To keep donuts fresh after frying, store them properly and enjoy them on the same day if possible. After cooling, place them in an airtight container at room temperature. Avoid refrigerating, as this can make them dry and dense. If you need to prepare donuts in advance, consider making the dough ahead of time and frying them just before serving. Reheating donuts in a low oven (around 150°C or 300°F) for a few minutes can restore some freshness. For leftovers, freeze unfrosted donuts in a sealed bag and reheat as needed to maintain quality.
How can I make this Hanukkah donut recipe healthier?
For a healthier version of this Hanukkah donut recipe, you can bake these donuts instead of frying, though the texture will differ slightly. To bake, preheat the oven to 180°C (350°F) and place the shaped dough balls on a lined baking sheet. Brush the tops with melted butter or an egg wash for color, then bake for 10–15 minutes until golden brown. Baked donuts are lighter and less greasy but lack the classic fried flavor. For a similar effect, you can brush them with melted butter right after baking and coat them with powdered sugar. Baking is a healthier alternative and reduces the mess of frying.
Can I make the dough ahead of time and freeze it?
You can make the dough ahead of time and freeze it for later use.
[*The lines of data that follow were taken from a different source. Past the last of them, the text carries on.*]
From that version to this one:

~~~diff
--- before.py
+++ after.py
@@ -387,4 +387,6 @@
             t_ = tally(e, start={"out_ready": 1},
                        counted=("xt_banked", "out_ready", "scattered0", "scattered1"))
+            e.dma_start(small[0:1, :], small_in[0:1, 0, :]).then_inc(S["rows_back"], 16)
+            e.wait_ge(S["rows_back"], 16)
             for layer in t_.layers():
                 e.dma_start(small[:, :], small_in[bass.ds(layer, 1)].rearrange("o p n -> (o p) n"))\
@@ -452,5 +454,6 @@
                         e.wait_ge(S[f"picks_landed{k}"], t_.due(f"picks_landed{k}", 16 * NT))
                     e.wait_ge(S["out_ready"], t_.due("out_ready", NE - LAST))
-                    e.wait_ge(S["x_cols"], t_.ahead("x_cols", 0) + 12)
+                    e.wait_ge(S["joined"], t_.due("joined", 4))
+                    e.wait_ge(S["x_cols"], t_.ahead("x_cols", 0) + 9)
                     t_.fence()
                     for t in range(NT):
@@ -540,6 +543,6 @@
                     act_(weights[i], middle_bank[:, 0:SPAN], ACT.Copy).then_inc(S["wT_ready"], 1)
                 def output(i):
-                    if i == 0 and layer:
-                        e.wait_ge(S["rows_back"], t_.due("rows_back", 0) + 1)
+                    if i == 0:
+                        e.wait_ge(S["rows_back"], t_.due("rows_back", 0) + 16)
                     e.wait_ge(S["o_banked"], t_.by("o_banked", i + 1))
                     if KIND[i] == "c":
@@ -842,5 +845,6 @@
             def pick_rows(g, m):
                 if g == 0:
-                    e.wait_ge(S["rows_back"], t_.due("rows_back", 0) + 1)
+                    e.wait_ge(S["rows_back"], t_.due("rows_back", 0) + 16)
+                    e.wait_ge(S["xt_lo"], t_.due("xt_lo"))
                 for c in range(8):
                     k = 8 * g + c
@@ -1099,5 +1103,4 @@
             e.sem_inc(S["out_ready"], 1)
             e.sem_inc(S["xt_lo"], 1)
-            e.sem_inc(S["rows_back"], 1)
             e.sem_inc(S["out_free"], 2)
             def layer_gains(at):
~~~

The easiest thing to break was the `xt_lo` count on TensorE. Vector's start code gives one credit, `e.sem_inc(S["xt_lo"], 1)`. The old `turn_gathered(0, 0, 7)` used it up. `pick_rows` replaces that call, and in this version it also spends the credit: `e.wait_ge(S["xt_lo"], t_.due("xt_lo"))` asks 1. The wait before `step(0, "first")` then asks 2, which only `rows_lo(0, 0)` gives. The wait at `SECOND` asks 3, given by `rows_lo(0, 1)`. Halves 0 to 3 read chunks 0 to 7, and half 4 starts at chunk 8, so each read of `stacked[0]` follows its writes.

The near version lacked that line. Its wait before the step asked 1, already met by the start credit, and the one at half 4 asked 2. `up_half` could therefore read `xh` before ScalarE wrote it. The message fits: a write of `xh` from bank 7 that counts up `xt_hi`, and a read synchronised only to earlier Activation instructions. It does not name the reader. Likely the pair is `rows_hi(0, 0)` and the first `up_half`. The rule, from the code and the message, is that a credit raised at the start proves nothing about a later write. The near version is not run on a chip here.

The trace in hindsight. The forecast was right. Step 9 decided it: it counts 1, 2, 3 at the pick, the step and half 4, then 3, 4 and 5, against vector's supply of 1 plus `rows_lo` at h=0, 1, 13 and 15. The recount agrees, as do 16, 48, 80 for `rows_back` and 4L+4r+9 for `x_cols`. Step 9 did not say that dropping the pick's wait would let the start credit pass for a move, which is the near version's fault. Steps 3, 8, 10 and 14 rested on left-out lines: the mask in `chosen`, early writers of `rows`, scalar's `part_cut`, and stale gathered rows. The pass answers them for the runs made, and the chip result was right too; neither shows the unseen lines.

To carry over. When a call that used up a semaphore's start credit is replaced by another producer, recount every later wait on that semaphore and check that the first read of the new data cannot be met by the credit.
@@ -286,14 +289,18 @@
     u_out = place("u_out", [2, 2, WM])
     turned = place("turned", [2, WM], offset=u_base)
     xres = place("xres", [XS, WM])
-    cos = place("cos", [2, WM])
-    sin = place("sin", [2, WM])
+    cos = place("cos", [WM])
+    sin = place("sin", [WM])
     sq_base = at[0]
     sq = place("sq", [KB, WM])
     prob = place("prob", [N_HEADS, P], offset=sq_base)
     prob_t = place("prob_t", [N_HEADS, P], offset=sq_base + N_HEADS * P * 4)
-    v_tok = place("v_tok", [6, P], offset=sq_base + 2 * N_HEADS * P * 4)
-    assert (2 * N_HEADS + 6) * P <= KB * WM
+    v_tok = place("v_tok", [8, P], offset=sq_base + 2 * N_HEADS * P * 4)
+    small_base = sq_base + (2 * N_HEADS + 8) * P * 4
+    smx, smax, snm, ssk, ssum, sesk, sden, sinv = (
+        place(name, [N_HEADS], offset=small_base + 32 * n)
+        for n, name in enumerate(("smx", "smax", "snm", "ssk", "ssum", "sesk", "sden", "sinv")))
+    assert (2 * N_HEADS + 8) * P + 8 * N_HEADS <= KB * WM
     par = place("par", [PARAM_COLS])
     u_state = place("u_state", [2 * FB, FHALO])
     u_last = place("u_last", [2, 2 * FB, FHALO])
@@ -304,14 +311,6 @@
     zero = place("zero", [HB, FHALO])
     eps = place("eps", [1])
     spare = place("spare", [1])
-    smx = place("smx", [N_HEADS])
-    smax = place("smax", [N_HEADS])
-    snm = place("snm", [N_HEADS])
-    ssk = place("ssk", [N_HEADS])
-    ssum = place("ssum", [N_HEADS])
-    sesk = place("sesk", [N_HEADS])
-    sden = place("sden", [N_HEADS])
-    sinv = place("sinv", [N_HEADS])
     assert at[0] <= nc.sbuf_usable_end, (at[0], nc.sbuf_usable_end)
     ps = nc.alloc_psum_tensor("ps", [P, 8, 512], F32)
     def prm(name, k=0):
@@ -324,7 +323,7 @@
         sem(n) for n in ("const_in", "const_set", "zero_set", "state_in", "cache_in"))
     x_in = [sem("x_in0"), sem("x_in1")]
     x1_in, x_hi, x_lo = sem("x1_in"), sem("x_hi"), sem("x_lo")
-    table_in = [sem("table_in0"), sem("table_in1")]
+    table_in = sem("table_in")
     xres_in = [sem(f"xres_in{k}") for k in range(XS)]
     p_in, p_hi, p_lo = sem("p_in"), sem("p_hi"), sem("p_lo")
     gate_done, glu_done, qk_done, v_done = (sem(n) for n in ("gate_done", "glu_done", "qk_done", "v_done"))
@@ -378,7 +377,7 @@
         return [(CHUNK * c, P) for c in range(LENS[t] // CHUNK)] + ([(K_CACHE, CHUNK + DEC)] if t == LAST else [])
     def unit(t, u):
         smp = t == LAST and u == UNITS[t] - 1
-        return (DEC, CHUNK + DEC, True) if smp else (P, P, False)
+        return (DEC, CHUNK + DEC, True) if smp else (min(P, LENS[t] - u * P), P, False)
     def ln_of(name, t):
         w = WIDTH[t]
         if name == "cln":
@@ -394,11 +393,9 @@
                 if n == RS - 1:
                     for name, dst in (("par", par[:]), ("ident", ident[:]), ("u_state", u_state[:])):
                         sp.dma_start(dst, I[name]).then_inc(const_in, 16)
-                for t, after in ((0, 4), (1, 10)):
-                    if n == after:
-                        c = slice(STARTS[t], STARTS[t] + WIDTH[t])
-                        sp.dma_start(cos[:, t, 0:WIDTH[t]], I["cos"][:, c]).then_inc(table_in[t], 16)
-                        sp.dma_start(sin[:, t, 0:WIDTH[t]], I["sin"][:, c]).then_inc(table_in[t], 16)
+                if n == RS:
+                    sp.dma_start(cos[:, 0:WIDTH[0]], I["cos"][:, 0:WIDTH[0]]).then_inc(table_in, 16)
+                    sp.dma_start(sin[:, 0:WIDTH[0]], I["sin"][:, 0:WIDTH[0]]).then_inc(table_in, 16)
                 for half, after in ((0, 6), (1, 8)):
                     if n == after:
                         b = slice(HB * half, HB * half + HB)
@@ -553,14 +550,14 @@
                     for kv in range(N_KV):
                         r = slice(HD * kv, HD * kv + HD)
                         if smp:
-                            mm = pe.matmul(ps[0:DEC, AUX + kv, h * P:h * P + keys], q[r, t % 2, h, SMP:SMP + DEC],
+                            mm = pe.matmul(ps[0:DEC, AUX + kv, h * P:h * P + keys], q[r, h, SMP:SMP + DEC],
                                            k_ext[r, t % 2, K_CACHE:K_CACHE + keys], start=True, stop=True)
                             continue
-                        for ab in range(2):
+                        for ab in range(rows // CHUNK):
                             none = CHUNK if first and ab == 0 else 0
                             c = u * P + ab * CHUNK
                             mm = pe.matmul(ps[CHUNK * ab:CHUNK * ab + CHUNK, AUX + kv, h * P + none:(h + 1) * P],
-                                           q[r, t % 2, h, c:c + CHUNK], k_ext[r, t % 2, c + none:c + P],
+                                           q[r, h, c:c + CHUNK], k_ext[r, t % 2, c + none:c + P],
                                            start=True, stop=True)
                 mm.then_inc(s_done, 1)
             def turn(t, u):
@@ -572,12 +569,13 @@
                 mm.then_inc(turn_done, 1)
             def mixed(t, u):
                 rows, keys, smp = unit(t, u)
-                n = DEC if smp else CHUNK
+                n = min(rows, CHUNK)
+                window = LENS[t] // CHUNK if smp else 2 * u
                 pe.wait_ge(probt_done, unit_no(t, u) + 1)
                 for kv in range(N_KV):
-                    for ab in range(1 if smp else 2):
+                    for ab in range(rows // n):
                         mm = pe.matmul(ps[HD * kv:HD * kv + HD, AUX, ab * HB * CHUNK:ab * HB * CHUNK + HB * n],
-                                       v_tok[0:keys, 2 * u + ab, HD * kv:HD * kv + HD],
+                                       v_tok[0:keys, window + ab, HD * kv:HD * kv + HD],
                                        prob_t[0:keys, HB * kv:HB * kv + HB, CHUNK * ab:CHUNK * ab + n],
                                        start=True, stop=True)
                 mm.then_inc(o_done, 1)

After the first rise, shape the dough into balls and place them on a baking sheet lined with parchment paper. Freeze the dough balls until solid, then transfer them to an airtight container or freezer bag. When ready to use, thaw the dough in the refrigerator overnight, then let it come to room temperature and rise until doubled in size before frying. This method saves time and ensures freshly made donuts whenever you need them, especially during busy holidays.
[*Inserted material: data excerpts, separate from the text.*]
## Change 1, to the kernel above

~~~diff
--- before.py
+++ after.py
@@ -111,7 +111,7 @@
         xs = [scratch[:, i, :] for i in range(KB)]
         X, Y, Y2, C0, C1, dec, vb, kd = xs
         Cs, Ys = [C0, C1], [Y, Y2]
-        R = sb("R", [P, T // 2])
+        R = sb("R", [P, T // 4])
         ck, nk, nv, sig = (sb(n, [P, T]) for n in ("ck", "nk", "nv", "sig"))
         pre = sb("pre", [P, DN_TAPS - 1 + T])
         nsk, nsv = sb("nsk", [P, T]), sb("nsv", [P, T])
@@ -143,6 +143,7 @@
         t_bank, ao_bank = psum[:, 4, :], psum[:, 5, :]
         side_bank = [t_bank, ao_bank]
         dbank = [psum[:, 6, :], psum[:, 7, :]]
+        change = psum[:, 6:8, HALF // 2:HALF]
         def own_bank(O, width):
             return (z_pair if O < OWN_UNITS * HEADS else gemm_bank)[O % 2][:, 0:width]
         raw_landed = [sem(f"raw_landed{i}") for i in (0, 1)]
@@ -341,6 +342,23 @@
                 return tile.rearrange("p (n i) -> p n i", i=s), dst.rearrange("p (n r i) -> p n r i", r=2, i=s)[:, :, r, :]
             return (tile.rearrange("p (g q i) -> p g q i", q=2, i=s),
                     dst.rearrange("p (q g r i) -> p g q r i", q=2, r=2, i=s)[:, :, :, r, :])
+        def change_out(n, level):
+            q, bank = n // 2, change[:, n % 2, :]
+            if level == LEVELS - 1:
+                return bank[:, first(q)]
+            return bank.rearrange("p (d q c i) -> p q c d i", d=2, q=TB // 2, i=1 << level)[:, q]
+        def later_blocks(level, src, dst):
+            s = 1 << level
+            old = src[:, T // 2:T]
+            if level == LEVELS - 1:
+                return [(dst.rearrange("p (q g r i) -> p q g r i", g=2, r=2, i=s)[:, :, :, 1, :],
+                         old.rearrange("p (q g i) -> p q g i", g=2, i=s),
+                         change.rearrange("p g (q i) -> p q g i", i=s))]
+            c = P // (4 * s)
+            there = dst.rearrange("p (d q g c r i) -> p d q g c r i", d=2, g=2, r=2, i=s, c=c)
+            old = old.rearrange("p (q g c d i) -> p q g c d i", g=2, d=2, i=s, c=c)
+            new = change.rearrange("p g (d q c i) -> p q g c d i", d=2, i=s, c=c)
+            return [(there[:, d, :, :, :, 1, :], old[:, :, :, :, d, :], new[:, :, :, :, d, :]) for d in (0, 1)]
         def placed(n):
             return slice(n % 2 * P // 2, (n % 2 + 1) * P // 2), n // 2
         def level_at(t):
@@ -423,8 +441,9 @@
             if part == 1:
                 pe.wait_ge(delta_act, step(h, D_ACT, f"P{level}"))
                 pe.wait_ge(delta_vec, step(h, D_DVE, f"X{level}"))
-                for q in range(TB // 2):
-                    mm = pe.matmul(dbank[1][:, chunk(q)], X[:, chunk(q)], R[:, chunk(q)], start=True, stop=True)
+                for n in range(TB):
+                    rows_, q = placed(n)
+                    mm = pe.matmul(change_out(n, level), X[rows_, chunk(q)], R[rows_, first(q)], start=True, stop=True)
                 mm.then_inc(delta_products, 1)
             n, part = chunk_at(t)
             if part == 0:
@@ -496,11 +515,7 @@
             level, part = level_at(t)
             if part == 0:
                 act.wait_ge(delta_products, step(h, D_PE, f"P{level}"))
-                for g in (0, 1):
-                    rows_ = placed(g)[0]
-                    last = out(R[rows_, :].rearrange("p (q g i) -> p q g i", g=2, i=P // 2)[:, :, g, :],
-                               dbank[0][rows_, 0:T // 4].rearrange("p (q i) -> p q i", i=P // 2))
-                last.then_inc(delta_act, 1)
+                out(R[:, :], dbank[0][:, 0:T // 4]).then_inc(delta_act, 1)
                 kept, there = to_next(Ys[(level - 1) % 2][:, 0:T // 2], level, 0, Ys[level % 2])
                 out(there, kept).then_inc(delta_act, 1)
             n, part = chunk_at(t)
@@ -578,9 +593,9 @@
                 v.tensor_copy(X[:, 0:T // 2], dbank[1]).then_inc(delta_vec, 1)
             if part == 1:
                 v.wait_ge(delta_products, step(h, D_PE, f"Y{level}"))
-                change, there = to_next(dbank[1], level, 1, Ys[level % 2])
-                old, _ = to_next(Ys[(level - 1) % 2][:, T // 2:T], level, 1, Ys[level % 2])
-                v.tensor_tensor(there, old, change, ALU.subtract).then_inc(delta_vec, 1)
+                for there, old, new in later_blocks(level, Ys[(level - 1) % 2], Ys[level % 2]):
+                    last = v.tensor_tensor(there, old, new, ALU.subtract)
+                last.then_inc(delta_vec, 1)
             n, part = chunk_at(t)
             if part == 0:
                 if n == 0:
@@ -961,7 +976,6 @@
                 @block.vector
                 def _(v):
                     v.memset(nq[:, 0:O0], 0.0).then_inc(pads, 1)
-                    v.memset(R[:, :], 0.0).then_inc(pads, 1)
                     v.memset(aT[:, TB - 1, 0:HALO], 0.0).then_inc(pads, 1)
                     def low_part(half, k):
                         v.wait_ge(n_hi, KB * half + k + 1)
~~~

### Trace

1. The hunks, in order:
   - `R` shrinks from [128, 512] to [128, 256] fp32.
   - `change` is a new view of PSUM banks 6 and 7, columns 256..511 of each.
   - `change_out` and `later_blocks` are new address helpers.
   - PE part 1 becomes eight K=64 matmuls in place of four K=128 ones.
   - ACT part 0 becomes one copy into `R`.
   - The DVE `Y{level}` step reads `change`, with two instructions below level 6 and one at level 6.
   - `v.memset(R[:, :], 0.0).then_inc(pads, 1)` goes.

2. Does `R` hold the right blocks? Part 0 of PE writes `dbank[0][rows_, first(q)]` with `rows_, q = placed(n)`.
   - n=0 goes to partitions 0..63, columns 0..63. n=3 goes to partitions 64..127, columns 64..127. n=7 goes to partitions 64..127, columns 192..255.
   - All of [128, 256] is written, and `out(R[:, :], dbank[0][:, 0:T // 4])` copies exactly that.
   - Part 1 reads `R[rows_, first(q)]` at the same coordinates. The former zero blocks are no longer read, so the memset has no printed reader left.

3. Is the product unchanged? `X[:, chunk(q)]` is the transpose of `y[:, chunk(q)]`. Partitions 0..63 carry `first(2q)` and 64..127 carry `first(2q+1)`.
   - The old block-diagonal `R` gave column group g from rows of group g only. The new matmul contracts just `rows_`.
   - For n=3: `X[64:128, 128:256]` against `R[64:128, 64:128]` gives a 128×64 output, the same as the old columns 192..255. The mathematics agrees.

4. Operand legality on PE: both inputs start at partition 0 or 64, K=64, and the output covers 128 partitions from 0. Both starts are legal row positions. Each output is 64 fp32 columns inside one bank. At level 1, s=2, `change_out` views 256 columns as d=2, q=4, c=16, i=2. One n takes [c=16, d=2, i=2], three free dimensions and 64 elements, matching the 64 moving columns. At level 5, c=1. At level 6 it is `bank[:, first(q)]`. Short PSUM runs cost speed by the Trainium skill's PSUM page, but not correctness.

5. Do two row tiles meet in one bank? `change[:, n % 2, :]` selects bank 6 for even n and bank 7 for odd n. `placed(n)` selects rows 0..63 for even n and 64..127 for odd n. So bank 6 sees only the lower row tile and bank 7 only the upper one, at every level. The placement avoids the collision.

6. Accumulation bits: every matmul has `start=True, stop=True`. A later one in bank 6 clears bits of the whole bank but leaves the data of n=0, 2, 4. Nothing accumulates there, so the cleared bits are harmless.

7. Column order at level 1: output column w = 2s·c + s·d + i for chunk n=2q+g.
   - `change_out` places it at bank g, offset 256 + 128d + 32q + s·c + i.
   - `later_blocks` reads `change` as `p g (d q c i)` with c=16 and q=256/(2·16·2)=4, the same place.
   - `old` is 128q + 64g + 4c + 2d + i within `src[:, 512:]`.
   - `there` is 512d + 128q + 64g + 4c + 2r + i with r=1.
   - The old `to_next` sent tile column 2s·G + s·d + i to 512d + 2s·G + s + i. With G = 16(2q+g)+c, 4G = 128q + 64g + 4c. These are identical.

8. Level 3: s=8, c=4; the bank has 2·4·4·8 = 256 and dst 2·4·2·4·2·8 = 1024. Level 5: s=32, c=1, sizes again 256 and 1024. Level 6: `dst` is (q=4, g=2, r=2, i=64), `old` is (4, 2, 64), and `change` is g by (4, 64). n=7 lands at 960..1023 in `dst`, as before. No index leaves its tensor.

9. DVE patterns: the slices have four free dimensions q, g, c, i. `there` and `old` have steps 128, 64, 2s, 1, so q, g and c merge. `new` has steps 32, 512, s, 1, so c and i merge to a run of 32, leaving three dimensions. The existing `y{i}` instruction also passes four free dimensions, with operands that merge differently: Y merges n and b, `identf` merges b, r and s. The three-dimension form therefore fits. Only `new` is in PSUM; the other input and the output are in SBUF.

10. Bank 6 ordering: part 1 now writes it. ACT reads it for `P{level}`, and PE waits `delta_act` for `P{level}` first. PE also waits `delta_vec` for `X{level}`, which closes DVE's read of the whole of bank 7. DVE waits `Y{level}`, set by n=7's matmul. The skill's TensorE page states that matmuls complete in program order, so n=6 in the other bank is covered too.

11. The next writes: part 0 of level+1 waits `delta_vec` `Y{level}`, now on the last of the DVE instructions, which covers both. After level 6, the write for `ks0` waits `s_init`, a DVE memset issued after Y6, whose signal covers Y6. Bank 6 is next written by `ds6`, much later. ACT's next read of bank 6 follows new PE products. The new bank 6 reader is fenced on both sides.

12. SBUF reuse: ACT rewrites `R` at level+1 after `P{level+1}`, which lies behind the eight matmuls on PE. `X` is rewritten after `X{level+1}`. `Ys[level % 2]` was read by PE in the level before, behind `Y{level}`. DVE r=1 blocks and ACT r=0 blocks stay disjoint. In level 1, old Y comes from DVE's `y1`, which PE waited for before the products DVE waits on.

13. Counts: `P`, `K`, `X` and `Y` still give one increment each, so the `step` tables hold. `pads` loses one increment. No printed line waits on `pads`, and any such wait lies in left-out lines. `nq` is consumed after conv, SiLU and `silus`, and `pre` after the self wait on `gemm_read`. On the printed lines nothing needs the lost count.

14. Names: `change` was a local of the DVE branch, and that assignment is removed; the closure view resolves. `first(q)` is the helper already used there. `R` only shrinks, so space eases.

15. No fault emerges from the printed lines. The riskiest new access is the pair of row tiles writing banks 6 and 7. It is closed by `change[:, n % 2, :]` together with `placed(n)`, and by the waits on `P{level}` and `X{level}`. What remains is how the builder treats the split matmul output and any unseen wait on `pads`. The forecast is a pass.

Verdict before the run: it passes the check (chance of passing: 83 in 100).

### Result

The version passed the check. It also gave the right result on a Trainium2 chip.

What is the best way to evenly shape dough balls?
To evenly shape donut dough balls, start by dividing the dough into equal portions using a kitchen scale. Weighing each piece (around 60g) ensures consistency in size, which helps with uniform frying. Roll each portion gently on a floured or greased surface using your palms to create a smooth ball. Avoid pressing too hard or overworking the dough, as this can affect the rise. For precision, use a round cookie cutter or mold for uniform shapes. Practicing these steps will improve your technique, resulting in evenly sized and perfectly shaped donuts every time.